Expanding treatment options for diverse neuroendocrine tumors

Neuroendocrine tumors (NETs) are an extremely diverse group of cancers that have steadily increased in incidence in recent years. They can prove challenging to treat but, as we discuss here, a steady evolution in our understanding of NETs has significantly expanded the scope of therapeutic options.

A unique tumor type

NETs arise from neuroendocrine cells – cells with features of both nerve and endocrine cells that have important physiological functions, including the production and release of hormones. These tumors were first recognized by a German pathologist in the mid-1800s and were initially referred to as carcinoids in reference to their carcinoma-like appearance but lack of other malignant features.¹

Unlike other solid tumors, which are associated with a particular primary location, NETs can arise anywhere in the body where neuroendocrine cells are found. They are also unique in their ability to oversecrete bioactive substances that regulate bodily functions, which results in an associated clinical syndrome, known as carcinoid syndrome, in up to 35% of patients.^2,3

Although they are considered to be a relatively rare type of tumor, the incidence of NETs has been increasing in recent years.
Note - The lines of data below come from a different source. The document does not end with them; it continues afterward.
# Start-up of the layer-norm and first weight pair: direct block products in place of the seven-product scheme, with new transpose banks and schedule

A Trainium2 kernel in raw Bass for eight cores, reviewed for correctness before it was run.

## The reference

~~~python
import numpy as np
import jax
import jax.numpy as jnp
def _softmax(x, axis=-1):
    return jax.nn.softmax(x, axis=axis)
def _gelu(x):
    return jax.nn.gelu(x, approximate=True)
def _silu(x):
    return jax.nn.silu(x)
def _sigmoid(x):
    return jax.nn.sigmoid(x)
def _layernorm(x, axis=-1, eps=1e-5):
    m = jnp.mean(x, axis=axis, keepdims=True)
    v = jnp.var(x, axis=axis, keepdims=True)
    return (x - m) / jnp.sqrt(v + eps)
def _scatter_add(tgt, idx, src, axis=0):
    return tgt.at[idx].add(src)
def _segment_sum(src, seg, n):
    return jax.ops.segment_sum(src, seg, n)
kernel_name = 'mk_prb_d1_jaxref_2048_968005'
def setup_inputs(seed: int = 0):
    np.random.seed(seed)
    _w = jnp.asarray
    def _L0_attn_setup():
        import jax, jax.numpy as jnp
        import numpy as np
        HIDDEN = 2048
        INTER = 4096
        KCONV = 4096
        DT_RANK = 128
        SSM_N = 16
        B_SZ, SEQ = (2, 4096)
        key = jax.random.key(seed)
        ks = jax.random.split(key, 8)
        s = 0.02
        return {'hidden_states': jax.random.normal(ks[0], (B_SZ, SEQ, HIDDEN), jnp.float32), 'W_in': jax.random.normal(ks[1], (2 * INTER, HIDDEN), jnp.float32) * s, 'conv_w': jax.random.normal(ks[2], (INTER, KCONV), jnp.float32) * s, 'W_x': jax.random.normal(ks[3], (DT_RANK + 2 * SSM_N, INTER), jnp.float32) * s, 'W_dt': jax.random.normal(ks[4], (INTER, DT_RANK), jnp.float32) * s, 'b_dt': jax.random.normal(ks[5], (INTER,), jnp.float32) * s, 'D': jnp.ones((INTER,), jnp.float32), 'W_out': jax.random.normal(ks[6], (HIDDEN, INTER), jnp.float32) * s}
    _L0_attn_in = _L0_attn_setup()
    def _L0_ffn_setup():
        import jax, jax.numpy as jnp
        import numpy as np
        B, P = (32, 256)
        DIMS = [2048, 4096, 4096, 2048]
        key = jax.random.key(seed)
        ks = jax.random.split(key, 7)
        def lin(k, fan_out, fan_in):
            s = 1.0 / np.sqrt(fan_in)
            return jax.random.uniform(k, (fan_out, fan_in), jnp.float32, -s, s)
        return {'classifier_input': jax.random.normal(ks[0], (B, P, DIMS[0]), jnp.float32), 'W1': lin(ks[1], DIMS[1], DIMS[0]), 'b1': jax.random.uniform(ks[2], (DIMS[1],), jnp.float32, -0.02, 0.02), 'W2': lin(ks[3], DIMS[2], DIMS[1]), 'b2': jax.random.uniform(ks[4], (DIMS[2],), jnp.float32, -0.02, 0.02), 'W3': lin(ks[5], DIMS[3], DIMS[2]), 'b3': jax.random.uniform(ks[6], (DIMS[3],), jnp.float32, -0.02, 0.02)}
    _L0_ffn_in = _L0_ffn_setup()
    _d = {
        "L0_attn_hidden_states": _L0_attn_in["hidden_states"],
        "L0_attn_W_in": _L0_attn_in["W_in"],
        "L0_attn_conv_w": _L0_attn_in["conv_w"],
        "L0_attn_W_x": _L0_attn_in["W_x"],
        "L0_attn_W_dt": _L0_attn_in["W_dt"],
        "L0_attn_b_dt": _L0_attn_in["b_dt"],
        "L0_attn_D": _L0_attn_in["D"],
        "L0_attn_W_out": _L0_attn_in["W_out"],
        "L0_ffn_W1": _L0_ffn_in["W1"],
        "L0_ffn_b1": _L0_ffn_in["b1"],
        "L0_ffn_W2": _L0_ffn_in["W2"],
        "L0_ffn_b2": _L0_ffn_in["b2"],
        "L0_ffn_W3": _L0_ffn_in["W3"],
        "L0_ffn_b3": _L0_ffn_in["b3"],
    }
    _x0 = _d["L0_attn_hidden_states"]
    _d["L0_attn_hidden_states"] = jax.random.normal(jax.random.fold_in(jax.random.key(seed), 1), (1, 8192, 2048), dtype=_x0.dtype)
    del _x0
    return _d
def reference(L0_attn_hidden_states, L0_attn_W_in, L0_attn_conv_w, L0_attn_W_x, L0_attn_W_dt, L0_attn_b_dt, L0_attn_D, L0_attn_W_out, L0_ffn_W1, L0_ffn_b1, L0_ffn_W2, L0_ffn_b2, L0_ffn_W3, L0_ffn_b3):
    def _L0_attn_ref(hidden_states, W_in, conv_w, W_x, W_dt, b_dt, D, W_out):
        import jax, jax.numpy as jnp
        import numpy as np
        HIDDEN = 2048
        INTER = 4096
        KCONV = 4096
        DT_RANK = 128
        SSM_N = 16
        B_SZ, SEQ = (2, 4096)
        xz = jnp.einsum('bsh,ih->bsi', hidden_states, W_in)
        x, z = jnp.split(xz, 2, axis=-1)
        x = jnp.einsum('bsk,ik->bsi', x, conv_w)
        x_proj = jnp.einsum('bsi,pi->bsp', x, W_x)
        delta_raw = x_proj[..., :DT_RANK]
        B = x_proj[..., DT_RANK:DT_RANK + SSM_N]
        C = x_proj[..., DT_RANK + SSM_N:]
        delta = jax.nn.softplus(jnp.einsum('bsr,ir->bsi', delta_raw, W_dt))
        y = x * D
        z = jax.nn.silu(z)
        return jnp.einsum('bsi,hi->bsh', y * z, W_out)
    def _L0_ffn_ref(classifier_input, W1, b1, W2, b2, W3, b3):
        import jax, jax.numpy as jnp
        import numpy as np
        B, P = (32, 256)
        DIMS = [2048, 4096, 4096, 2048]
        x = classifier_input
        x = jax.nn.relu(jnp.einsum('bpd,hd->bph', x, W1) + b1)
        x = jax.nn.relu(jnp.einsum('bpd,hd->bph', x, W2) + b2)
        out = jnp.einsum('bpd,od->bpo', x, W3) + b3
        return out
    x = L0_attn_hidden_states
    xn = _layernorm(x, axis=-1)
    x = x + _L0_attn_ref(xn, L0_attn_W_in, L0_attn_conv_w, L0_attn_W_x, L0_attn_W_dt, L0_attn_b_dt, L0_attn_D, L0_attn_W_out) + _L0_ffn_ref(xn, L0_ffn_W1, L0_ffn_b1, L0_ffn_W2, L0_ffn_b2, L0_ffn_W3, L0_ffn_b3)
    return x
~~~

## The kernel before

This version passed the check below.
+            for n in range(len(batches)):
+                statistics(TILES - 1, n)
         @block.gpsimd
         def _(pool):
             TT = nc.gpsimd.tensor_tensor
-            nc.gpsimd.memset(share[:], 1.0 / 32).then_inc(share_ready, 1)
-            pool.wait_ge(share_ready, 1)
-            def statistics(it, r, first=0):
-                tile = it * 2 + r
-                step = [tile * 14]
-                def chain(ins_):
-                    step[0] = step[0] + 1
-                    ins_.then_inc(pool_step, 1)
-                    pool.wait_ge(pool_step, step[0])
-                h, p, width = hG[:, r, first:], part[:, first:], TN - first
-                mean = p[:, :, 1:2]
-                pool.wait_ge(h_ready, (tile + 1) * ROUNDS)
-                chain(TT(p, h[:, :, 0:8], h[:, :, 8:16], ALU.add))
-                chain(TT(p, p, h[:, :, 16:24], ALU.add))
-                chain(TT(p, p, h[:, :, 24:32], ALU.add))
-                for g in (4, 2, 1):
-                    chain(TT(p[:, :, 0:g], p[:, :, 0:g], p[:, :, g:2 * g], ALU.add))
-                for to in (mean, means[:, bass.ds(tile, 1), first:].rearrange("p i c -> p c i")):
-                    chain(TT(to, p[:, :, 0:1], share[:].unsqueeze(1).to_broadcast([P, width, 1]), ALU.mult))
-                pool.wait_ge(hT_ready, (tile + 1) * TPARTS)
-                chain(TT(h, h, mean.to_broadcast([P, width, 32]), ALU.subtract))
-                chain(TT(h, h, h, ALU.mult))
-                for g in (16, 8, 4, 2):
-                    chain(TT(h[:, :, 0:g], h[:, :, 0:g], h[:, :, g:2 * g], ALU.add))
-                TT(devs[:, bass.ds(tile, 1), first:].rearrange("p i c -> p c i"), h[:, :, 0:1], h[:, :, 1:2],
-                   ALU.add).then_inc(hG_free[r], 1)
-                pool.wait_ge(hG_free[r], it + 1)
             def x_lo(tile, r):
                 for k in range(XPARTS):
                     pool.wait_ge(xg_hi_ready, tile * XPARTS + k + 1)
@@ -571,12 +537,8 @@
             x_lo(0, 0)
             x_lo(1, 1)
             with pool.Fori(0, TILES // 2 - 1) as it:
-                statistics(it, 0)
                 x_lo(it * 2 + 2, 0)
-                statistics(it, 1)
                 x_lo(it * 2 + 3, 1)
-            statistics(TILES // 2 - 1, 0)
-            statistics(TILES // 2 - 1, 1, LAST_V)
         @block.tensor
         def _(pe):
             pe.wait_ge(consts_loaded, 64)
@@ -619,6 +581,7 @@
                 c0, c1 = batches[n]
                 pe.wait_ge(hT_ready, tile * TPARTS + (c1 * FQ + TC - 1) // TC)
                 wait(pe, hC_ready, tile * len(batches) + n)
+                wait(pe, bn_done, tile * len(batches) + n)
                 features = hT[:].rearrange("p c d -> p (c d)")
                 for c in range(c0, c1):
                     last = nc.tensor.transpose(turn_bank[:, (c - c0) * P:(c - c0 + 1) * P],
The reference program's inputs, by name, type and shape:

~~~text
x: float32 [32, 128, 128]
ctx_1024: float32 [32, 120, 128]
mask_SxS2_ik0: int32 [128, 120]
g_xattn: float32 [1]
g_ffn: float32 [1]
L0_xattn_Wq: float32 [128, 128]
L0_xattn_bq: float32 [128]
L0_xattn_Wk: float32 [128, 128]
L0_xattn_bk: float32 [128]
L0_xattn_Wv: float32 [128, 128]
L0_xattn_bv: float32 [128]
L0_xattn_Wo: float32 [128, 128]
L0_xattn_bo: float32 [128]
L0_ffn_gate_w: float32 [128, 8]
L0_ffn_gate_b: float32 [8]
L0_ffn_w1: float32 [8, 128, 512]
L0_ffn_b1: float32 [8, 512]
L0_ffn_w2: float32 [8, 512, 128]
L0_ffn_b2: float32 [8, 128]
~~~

According to data from the Surveillance, Epidemiology and End Results (SEER) program, the age-adjusted incidence of NETs increased more than two-and-a-half fold during 1973-2004 and the rise is predicted to continue at an accelerated rate.⁴

Historically, NETs have been thought of as relatively benign because of their slow-growing nature, but it is now widely appreciated that they often metastasize. Furthermore, many patients are not symptomatic at first, so around half of all cases are not diagnosed until they have reached this more aggressive stage.⁴
 

The challenge of NET diversity

The most common type of NETs are those that arise in the gastrointestinal tract (GI-NET), representing more than 65% of cases, and for which the “carcinoid” terminology often is still applied. GI-NETs most frequently arise in the small intestine (41.8%), rectum (27.4%), and stomach (8.7%).^4,5

About a quarter of NETs originate in the bronchopulmonary system, including the lungs and the thymus. Thymic NETs are particularly aggressive and are associated with a poor prognosis. Pancreatic NETs (pNETs) make up the next largest group, although they represent less than 1% of total NETs. Compared with the most common type of pancreatic cancer, pancreatic ductal adenocarcinoma, they have a more favorable prognosis. pNETs are often grouped together with GI-NETs and referred to as gastroenteropancreatic NETs (GEP-NETs).^3-5 Other rarer types of NET include Merkel cell carcinoma (a type of skin cancer) and medullary thyroid cancers.
 

The classification network

NETs are classified according to the anatomic site from which they originate, as well as their histology, grade, and stage. Another important consideration is their level of hormone secretion. “Functional” and “nonfunctional” NETs both produce hormones, but only the former cause related symptoms.^3,4,6

Functionality plays a particularly important role in the subclassification of GEP-NETs. Functional pNETs, for instance, are further divided according to the clinical syndromes associated with the hormones they produce, as insulinomas, glucagonomas, gastrinomas, somatostatinomas, and VIPomas (producing vasoactive intestinal peptide).^7,8

In 2010, the World Health Organization developed a classification system for GEP-NETs that categorized these tumors as well differentiated (grade 1 or 2, depending on their rate of proliferation) and poorly differentiated (grade 3).⁹ The WHO classification of bronchopulmonary NETs, published in 2015, is slightly different; broken down into 3 subgroups, typical carcinoid, atypical carcinoid (corresponding to grade 1 and 2 GEP-NETs), and large and small-cell NETs (equivalent to grade 3 GEP-NETs).¹⁰

Although NETs develop from the same cell type, they in fact comprise a spectrum of diseases that vary extensively in their underlying biology, histology, and clinical behavior. Both the diversity and unique nature of NETs have become increasingly evident in recent years with the application of next-generation sequencing technologies to this tumor type. In general, NETs seem to be more genetically stable than other tumor types from the same primary location, and have fewer somatic mutations. The classic tumor suppressors and oncogenes that drive other tumor types are not common in NETs.^6,11

The diversity of NETs presents a diagnostic and therapeutic challenge and, until recently, there was a paucity of effective treatment options. In the past decade, an evolution in our understanding of the molecular mechanisms underlying these tumors has altered the treatment landscape for well-differentiated tumors as an expanding array of targeted therapies with proven efficacy have become available (Table 1).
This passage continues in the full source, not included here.